* _WHAT YOU ARE ASKED TO DO_: Copy out each line of the listing that has the word "dtype" in it.

───── PROVIDED DATA

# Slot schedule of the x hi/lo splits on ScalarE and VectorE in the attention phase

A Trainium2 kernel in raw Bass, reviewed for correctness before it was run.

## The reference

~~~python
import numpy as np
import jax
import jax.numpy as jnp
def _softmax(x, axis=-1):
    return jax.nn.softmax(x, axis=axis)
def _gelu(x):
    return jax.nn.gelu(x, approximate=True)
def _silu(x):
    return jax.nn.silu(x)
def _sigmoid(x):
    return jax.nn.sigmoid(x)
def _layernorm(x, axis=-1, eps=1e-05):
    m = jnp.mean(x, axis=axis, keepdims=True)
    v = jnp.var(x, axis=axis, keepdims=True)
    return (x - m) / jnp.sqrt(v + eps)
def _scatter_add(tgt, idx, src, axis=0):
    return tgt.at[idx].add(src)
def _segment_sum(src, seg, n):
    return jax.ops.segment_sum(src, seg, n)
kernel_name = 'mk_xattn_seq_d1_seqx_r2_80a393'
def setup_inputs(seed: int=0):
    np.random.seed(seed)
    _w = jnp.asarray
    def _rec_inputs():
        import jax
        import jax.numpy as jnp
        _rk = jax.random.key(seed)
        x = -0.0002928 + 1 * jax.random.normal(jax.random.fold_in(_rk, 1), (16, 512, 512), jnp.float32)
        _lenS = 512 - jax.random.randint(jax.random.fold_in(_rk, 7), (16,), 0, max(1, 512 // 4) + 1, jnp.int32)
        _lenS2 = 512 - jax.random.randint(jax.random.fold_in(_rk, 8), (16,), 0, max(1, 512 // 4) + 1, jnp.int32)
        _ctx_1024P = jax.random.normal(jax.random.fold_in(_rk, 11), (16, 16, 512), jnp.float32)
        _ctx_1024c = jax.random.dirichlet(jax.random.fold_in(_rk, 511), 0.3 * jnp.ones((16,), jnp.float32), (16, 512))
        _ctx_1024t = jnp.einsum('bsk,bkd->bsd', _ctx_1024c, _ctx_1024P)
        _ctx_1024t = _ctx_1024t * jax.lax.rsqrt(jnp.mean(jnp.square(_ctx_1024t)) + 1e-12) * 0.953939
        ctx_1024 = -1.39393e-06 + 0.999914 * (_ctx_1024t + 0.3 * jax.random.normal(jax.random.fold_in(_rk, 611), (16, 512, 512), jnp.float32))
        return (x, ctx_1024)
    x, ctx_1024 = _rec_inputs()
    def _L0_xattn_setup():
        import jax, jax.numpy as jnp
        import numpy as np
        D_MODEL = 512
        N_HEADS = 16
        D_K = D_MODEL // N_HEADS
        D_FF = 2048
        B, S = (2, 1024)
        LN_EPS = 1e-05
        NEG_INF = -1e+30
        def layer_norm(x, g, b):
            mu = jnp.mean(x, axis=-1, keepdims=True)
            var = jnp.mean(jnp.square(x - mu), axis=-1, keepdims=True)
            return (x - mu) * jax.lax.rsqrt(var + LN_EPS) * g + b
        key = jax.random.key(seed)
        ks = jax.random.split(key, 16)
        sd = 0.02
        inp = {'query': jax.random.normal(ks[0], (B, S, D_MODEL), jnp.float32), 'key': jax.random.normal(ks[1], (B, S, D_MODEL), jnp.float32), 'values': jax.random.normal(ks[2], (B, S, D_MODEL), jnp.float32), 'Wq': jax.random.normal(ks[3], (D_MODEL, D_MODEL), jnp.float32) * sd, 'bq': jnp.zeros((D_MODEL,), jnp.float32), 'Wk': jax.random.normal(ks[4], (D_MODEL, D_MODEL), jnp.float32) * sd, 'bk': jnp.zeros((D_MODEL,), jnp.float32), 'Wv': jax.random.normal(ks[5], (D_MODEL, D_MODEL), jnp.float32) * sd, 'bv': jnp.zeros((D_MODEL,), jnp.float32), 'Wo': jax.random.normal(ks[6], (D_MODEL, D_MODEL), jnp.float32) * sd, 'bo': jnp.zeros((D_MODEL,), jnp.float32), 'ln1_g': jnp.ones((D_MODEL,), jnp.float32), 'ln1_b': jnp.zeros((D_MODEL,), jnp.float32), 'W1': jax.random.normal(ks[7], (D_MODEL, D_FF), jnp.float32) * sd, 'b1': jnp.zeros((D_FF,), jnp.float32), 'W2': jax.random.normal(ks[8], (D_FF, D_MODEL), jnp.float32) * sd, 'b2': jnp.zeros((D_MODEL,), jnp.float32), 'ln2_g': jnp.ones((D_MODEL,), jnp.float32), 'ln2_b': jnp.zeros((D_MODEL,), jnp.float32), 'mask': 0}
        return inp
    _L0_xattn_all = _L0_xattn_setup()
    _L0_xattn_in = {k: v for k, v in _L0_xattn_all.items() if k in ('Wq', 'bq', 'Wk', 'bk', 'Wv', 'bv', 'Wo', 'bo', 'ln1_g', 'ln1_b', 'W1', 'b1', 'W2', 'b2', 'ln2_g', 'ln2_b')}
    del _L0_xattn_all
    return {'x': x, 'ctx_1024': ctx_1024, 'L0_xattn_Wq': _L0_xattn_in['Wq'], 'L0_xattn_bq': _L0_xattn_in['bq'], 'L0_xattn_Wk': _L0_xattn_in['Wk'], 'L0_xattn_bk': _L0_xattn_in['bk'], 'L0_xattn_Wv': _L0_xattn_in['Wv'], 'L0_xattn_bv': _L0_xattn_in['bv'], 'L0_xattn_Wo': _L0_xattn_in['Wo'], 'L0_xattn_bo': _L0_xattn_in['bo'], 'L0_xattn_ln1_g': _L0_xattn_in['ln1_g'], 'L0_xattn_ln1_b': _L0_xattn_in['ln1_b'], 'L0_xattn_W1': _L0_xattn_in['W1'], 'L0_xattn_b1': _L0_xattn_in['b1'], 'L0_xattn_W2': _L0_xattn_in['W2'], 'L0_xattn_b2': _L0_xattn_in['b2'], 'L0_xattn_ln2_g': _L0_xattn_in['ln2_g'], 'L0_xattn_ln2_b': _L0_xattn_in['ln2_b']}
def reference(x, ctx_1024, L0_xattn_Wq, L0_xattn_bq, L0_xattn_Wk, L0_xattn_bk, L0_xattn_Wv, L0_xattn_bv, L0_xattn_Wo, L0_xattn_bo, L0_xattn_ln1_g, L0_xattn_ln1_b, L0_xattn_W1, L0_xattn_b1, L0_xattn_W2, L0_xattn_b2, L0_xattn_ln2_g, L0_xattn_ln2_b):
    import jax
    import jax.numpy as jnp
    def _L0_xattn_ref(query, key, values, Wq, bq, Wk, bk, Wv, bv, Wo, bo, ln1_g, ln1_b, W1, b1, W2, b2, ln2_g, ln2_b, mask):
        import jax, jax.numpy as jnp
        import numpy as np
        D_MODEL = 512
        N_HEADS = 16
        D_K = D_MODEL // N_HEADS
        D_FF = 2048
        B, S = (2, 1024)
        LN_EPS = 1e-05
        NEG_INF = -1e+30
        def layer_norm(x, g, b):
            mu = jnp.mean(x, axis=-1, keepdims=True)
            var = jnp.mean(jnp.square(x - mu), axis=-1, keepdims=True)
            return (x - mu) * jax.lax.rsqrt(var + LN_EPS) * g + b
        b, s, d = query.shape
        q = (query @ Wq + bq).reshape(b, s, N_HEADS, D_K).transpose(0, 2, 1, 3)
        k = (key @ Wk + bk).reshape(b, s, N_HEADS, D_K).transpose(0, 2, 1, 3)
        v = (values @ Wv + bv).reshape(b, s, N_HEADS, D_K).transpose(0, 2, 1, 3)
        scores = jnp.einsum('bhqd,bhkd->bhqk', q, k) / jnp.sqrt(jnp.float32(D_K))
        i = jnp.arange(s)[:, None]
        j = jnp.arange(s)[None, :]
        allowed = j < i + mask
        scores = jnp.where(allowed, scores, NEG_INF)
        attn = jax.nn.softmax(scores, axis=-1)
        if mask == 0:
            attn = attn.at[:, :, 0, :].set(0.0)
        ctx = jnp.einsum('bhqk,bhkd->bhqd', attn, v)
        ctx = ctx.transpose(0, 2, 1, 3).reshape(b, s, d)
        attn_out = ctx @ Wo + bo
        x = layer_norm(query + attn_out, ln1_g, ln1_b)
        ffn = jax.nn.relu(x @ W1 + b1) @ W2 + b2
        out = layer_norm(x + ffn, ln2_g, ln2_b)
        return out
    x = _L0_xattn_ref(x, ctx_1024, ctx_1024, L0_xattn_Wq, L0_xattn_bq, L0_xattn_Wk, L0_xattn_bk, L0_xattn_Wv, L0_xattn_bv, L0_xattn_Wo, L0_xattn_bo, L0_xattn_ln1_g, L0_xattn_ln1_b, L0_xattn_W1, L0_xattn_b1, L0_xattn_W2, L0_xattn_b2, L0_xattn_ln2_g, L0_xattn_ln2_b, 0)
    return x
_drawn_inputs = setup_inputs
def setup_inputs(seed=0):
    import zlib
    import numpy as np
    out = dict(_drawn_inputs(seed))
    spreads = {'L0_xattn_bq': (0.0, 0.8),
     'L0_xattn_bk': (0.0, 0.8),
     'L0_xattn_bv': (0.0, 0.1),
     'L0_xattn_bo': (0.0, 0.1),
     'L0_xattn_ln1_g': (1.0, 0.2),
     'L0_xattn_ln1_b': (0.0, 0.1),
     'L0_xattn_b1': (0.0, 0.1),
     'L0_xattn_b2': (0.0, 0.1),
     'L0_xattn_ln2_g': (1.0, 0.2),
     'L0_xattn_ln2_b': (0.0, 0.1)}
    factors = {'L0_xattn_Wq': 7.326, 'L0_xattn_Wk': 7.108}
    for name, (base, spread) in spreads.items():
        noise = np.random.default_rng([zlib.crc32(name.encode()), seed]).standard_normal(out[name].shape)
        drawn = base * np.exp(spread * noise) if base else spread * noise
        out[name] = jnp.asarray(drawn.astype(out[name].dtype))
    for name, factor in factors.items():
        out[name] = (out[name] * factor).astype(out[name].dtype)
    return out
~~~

──────────

* _ANSWER SECTION_:
        out[name] = jnp.asarray(drawn.astype(out[name].dtype))
        out[name] = (out[name] * factor).astype(out[name].dtype)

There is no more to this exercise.